L´appel du président Chirac avait pour cadre un discours de droit humanitaire sur le respect de la vie humaine et de l´environnement. C´était la première fois qu´un président français s´adressait à cette commission.

Après son appel à l´abolition universelle de la peine de mort, le président français ajoutait: "Plus de cent vingt pays l´ont abolie, rejoints chaque année par trois ou quatre nouveaux Etats à mesure que s´enracine la conviction qu´en aucun cas la mort ne peut constituer un acte de justice. En outre, nulle justice n´est infaillible, et chaque exécution peut tuer un innocent. Et que dire d´exécutions de mineurs ou de personnes souffrant de déficience mentale?". Ce passage clef du discours du chef de l´Etat était immédiatement repris par les journaux télévisés. Ils soulignaient que l´appel s´adressait en particulier à la nouvelle administration des Etats-Unis.

Pour ce qui est de la préservation de l´environnement, le président Chirac déplorait "à l´heure du réchauffement climatique, l´inquiétante et inacceptable remise en cause du protocole de Kyoto", de 1997, sur la réduction des émissions de gaz à effet de serre. Il invitait en particulier "tous les pays industrialisés" à le mettre en œuvre "intégralement et sans retard". M. Chirac invoquait "le droit des générations futures", "face aux atteintes à la biodiversité, disait-il, au moment où l´on voit s´étendre les déserts et poindre une crise majeure de l´eau douce".

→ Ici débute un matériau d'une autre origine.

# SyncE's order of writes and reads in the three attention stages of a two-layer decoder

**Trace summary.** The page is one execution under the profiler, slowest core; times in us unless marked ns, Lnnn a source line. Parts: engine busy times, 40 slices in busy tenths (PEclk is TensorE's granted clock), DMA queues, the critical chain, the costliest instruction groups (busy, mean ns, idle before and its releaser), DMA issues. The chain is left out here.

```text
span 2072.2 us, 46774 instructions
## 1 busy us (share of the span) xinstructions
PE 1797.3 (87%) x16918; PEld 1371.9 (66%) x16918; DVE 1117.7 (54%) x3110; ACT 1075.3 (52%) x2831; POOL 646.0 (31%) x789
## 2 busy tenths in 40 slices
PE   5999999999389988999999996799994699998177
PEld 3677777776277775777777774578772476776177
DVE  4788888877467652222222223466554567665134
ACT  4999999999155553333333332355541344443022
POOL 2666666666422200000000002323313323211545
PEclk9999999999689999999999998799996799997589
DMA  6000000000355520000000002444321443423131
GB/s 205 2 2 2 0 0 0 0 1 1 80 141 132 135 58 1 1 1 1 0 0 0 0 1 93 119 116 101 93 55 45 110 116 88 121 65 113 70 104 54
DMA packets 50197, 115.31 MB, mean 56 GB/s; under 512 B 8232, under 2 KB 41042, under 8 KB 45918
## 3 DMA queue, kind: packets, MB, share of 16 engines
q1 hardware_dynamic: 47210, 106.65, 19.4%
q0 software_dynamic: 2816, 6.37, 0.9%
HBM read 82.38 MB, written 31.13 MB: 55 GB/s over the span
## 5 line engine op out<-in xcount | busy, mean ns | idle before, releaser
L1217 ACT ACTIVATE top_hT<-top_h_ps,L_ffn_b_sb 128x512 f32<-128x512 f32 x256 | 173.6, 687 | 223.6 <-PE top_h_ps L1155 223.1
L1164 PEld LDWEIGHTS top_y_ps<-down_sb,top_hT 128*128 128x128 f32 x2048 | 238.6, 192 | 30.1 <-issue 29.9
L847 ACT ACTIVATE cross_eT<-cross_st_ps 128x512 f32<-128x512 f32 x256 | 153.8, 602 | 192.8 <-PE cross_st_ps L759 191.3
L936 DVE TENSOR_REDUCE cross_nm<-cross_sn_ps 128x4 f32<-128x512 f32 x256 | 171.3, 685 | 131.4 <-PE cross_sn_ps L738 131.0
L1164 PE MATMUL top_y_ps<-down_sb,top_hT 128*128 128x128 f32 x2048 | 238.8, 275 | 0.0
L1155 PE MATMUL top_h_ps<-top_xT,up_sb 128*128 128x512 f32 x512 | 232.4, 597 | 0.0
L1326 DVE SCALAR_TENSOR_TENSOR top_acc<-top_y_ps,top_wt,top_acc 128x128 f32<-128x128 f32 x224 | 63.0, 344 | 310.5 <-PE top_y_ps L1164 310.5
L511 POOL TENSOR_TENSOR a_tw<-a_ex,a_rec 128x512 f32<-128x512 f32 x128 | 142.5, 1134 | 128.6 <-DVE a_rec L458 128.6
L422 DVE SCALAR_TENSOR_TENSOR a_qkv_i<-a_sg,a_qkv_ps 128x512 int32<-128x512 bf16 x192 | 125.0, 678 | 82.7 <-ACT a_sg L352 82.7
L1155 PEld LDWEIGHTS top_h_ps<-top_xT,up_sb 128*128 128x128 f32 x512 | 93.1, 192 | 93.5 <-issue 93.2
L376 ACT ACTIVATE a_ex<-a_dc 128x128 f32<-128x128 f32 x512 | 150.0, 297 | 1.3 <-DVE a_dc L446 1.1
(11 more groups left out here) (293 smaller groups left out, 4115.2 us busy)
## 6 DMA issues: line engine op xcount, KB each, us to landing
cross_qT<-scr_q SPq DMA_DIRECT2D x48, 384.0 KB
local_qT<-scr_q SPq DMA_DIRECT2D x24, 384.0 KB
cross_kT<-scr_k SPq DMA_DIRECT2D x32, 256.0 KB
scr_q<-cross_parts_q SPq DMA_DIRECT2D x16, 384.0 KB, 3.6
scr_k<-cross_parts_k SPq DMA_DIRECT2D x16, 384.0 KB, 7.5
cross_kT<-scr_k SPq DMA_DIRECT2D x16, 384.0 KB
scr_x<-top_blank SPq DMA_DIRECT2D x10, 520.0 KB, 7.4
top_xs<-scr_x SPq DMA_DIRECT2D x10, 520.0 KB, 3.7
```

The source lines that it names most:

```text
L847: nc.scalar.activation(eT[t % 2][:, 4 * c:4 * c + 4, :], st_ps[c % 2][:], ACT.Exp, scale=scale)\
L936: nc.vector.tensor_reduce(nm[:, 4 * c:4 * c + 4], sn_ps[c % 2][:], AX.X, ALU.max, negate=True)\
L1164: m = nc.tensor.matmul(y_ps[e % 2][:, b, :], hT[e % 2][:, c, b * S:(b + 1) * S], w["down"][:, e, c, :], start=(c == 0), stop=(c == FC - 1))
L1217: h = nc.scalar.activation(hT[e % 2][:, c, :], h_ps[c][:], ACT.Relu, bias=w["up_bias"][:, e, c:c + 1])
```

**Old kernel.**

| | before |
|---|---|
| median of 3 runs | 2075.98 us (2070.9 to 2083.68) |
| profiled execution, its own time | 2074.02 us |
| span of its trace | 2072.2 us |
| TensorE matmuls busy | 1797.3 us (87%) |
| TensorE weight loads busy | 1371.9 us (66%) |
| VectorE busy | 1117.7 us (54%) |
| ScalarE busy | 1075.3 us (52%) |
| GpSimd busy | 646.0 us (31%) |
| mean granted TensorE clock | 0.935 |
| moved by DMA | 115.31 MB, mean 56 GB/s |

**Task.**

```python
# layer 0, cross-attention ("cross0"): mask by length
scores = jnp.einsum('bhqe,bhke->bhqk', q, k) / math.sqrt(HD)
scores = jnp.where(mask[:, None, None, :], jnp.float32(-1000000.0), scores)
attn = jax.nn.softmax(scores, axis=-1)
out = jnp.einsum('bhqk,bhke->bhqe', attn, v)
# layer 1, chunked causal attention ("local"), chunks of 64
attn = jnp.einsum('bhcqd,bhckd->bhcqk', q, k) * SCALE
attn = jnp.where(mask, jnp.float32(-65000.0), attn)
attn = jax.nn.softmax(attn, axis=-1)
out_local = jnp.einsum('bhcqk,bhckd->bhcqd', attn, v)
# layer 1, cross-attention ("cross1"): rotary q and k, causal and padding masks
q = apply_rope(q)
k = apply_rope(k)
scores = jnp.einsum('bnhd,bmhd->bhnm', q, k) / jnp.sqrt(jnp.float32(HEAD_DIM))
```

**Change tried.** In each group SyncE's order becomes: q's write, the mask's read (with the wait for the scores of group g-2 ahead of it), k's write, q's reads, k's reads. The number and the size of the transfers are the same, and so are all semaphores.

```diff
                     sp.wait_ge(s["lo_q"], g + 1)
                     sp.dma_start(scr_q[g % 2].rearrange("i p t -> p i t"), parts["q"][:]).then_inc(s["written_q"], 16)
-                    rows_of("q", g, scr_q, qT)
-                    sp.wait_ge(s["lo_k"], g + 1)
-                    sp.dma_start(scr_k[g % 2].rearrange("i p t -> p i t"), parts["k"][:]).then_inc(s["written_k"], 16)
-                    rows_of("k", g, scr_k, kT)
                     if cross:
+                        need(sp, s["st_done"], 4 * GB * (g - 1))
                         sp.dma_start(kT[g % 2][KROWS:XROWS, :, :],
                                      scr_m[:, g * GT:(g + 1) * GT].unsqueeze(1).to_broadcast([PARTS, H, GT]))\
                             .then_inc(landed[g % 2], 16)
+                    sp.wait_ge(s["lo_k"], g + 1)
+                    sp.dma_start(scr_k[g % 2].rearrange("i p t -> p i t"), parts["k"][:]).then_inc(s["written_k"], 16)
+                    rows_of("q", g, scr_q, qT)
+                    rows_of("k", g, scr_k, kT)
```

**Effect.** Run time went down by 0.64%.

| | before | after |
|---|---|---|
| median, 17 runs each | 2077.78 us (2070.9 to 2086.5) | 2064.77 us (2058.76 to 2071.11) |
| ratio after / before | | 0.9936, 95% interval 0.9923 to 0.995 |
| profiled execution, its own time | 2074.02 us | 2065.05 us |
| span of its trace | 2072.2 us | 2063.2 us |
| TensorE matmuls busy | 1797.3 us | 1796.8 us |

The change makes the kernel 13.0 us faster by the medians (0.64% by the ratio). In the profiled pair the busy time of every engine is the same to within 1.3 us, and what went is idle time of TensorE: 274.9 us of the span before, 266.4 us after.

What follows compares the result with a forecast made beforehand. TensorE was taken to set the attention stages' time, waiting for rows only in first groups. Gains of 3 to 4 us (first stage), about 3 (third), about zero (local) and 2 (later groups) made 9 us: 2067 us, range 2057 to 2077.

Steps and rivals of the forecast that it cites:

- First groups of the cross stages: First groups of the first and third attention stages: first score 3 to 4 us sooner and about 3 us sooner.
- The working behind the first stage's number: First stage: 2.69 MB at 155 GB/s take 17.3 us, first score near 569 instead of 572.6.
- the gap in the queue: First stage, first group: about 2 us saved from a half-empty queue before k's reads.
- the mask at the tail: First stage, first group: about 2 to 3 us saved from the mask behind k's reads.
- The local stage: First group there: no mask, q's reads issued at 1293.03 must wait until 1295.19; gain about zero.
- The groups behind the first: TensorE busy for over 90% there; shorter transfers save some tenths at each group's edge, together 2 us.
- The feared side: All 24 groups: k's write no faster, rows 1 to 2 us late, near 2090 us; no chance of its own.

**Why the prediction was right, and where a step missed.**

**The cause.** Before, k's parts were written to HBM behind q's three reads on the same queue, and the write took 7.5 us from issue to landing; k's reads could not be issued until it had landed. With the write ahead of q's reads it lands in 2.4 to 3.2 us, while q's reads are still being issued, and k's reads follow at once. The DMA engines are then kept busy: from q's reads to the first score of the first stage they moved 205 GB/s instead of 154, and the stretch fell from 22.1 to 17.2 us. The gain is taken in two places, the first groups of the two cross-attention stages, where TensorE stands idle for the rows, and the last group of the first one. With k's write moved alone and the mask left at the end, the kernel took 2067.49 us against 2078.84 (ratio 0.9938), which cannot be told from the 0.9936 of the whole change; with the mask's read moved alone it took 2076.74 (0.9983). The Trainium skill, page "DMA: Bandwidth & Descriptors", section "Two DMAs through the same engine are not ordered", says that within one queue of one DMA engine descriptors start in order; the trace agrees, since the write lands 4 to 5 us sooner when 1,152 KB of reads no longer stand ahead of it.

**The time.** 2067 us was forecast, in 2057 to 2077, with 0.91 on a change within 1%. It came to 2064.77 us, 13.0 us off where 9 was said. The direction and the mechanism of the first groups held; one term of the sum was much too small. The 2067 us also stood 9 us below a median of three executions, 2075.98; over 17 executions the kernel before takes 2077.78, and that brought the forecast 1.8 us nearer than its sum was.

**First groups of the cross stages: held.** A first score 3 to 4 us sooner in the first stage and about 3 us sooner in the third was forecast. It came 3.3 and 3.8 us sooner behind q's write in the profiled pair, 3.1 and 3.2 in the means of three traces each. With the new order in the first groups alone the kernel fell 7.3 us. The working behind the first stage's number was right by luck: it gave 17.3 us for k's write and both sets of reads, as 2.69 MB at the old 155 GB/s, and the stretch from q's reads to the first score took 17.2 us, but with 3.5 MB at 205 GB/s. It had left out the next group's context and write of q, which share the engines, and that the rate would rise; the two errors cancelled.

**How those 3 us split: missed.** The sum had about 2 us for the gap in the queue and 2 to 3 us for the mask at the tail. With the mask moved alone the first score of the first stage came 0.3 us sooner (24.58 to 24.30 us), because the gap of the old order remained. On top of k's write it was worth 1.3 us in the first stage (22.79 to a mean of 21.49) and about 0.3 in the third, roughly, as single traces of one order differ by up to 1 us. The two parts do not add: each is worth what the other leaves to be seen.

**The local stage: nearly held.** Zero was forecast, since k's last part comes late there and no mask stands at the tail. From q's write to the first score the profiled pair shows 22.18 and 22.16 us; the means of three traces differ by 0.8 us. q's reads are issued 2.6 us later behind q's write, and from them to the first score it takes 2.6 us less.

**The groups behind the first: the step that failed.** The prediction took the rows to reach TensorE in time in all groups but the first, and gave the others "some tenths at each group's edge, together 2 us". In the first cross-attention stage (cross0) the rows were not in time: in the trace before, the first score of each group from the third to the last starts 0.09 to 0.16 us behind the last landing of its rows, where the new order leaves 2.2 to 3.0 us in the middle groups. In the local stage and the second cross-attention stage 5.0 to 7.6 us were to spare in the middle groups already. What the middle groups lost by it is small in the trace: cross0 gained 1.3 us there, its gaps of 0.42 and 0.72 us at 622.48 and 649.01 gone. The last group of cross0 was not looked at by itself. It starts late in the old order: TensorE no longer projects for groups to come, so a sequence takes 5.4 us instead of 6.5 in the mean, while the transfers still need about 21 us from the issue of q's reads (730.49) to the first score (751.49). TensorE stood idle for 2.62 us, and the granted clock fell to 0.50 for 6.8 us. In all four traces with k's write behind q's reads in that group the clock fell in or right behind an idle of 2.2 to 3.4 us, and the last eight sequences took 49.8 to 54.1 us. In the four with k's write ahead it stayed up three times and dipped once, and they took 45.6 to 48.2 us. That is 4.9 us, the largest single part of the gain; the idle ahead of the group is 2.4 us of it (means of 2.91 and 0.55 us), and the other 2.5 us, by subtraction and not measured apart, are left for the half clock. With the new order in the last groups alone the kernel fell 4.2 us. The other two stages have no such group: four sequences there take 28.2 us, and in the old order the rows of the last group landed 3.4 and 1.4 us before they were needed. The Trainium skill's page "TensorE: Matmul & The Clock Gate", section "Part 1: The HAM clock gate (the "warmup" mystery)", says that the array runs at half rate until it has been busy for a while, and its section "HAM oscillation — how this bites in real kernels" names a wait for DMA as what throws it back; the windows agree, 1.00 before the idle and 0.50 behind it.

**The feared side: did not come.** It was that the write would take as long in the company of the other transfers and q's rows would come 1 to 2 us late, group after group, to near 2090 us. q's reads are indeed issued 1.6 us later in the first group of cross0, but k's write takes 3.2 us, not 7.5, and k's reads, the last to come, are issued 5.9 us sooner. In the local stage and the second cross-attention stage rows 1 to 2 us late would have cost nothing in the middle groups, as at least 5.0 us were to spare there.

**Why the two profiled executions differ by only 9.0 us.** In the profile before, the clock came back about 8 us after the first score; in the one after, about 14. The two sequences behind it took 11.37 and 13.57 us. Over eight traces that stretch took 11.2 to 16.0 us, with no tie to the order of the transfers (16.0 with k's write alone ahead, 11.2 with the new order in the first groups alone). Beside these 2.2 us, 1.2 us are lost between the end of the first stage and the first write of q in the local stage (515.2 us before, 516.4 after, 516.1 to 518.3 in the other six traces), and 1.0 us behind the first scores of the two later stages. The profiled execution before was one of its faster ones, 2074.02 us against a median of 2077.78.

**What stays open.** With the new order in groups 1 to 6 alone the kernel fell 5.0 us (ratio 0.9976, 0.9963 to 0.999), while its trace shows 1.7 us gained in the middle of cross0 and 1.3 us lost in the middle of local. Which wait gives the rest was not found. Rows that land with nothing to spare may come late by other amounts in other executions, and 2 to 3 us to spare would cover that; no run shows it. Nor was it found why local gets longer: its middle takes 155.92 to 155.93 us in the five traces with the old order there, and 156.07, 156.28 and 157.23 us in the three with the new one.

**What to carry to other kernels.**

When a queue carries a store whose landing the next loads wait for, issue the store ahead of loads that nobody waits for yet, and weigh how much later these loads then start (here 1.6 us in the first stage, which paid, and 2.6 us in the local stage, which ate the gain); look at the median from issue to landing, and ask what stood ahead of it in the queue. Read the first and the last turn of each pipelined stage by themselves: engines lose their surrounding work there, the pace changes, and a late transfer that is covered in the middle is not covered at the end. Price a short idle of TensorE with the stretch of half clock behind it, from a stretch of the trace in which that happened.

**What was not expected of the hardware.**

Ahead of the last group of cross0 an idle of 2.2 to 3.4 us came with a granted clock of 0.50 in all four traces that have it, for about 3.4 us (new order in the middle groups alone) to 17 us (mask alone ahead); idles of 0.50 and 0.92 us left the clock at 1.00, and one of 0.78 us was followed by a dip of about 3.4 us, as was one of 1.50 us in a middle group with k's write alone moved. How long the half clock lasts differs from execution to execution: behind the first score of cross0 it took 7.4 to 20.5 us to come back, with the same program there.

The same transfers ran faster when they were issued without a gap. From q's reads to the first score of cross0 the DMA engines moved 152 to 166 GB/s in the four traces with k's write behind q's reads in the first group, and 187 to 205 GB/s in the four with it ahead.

Pour ce qui est des droits de l´homme, Jacques Chirac dénonçait "la monstrueuse et mystérieuse violence de l´homme à l´égard de l´homme" et la "tentation de toute société d´opprimer autant que de protéger".

Et en ce qui concerne le paysage français des droits de l´homme, le président n´hésitait pas à reconnaître des manques, en particulier pour ce qui est de la situation "dans les prisons", de "l´état de la présomption d´innocence", de "la persistance de la pauvreté", "des réflexes racistes parfois": des "domaines" où la France "peut et doit progresser".